| Exercise requirements |
Print the records below once again, exactly as they were given.

| Records for this task |
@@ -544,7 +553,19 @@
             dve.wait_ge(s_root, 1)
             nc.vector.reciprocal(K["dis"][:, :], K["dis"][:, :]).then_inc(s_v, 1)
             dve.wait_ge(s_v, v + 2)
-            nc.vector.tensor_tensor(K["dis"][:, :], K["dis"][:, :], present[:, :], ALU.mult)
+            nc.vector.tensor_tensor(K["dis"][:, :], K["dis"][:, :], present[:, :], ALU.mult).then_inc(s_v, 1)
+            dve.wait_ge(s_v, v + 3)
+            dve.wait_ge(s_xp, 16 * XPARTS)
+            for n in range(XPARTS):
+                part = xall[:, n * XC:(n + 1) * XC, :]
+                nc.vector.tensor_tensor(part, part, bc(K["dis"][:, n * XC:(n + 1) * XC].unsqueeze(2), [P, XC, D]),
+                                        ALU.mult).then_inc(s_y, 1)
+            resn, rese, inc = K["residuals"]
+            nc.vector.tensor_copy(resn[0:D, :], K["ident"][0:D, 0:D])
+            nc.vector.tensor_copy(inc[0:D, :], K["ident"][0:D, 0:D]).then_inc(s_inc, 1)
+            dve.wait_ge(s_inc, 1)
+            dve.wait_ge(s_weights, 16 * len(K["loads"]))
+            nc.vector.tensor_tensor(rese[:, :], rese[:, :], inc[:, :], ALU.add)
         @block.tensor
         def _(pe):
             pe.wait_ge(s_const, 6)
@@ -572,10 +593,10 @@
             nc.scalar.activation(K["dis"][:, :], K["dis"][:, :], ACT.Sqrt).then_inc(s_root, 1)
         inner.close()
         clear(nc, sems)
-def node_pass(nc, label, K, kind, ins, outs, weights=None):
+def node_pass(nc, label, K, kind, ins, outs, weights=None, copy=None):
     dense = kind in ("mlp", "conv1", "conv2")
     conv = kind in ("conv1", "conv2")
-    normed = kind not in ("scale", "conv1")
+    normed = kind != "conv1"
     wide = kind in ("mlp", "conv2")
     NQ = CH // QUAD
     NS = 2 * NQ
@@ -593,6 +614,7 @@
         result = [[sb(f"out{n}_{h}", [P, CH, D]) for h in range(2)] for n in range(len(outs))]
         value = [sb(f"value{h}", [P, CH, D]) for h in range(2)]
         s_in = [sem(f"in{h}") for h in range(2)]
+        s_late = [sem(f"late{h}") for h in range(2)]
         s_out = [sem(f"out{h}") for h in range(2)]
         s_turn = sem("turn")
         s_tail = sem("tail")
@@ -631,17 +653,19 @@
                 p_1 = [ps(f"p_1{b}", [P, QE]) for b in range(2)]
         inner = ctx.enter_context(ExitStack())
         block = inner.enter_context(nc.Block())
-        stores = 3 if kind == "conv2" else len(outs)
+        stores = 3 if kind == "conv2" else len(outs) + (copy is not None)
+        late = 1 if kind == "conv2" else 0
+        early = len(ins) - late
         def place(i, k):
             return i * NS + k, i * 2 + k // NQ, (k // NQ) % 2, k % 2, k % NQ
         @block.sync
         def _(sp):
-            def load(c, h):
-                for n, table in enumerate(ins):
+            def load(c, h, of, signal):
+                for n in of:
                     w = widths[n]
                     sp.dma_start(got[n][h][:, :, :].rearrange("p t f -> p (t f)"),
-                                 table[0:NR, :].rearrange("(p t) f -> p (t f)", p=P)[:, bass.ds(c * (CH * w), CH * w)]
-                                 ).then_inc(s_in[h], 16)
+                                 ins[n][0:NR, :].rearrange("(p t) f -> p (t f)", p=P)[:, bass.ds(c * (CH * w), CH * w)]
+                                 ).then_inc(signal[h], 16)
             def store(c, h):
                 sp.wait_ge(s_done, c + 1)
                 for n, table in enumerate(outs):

| The answer |
@@ -544,7 +553,19 @@
             dve.wait_ge(s_root, 1)
             nc.vector.reciprocal(K["dis"][:, :], K["dis"][:, :]).then_inc(s_v, 1)
             dve.wait_ge(s_v, v + 2)
-            nc.vector.tensor_tensor(K["dis"][:, :], K["dis"][:, :], present[:, :], ALU.mult)
+            nc.vector.tensor_tensor(K["dis"][:, :], K["dis"][:, :], present[:, :], ALU.mult).then_inc(s_v, 1)
+            dve.wait_ge(s_v, v + 3)
+            dve.wait_ge(s_xp, 16 * XPARTS)
+            for n in range(XPARTS):
+                part = xall[:, n * XC:(n + 1) * XC, :]
+                nc.vector.tensor_tensor(part, part, bc(K["dis"][:, n * XC:(n + 1) * XC].unsqueeze(2), [P, XC, D]),
+                                        ALU.mult).then_inc(s_y, 1)
+            resn, rese, inc = K["residuals"]
+            nc.vector.tensor_copy(resn[0:D, :], K["ident"][0:D, 0:D])
+            nc.vector.tensor_copy(inc[0:D, :], K["ident"][0:D, 0:D]).then_inc(s_inc, 1)
+            dve.wait_ge(s_inc, 1)
+            dve.wait_ge(s_weights, 16 * len(K["loads"]))
+            nc.vector.tensor_tensor(rese[:, :], rese[:, :], inc[:, :], ALU.add)
         @block.tensor
         def _(pe):
             pe.wait_ge(s_const, 6)
@@ -572,10 +593,10 @@
             nc.scalar.activation(K["dis"][:, :], K["dis"][:, :], ACT.Sqrt).then_inc(s_root, 1)
         inner.close()
         clear(nc, sems)
-def node_pass(nc, label, K, kind, ins, outs, weights=None):
+def node_pass(nc, label, K, kind, ins, outs, weights=None, copy=None):
     dense = kind in ("mlp", "conv1", "conv2")
     conv = kind in ("conv1", "conv2")
-    normed = kind not in ("scale", "conv1")
+    normed = kind != "conv1"
     wide = kind in ("mlp", "conv2")
     NQ = CH // QUAD
     NS = 2 * NQ
@@ -593,6 +614,7 @@
         result = [[sb(f"out{n}_{h}", [P, CH, D]) for h in range(2)] for n in range(len(outs))]
         value = [sb(f"value{h}", [P, CH, D]) for h in range(2)]
         s_in = [sem(f"in{h}") for h in range(2)]
+        s_late = [sem(f"late{h}") for h in range(2)]
         s_out = [sem(f"out{h}") for h in range(2)]
         s_turn = sem("turn")
         s_tail = sem("tail")
@@ -631,17 +653,19 @@
                 p_1 = [ps(f"p_1{b}", [P, QE]) for b in range(2)]
         inner = ctx.enter_context(ExitStack())
         block = inner.enter_context(nc.Block())
-        stores = 3 if kind == "conv2" else len(outs)
+        stores = 3 if kind == "conv2" else len(outs) + (copy is not None)
+        late = 1 if kind == "conv2" else 0
+        early = len(ins) - late
         def place(i, k):
             return i * NS + k, i * 2 + k // NQ, (k // NQ) % 2, k % 2, k % NQ
         @block.sync
         def _(sp):
-            def load(c, h):
-                for n, table in enumerate(ins):
+            def load(c, h, of, signal):
+                for n in of:
                     w = widths[n]
                     sp.dma_start(got[n][h][:, :, :].rearrange("p t f -> p (t f)"),
-                                 table[0:NR, :].rearrange("(p t) f -> p (t f)", p=P)[:, bass.ds(c * (CH * w), CH * w)]
-                                 ).then_inc(s_in[h], 16)
+                                 ins[n][0:NR, :].rearrange("(p t) f -> p (t f)", p=P)[:, bass.ds(c * (CH * w), CH * w)]
+                                 ).then_inc(signal[h], 16)
             def store(c, h):
                 sp.wait_ge(s_done, c + 1)
                 for n, table in enumerate(outs):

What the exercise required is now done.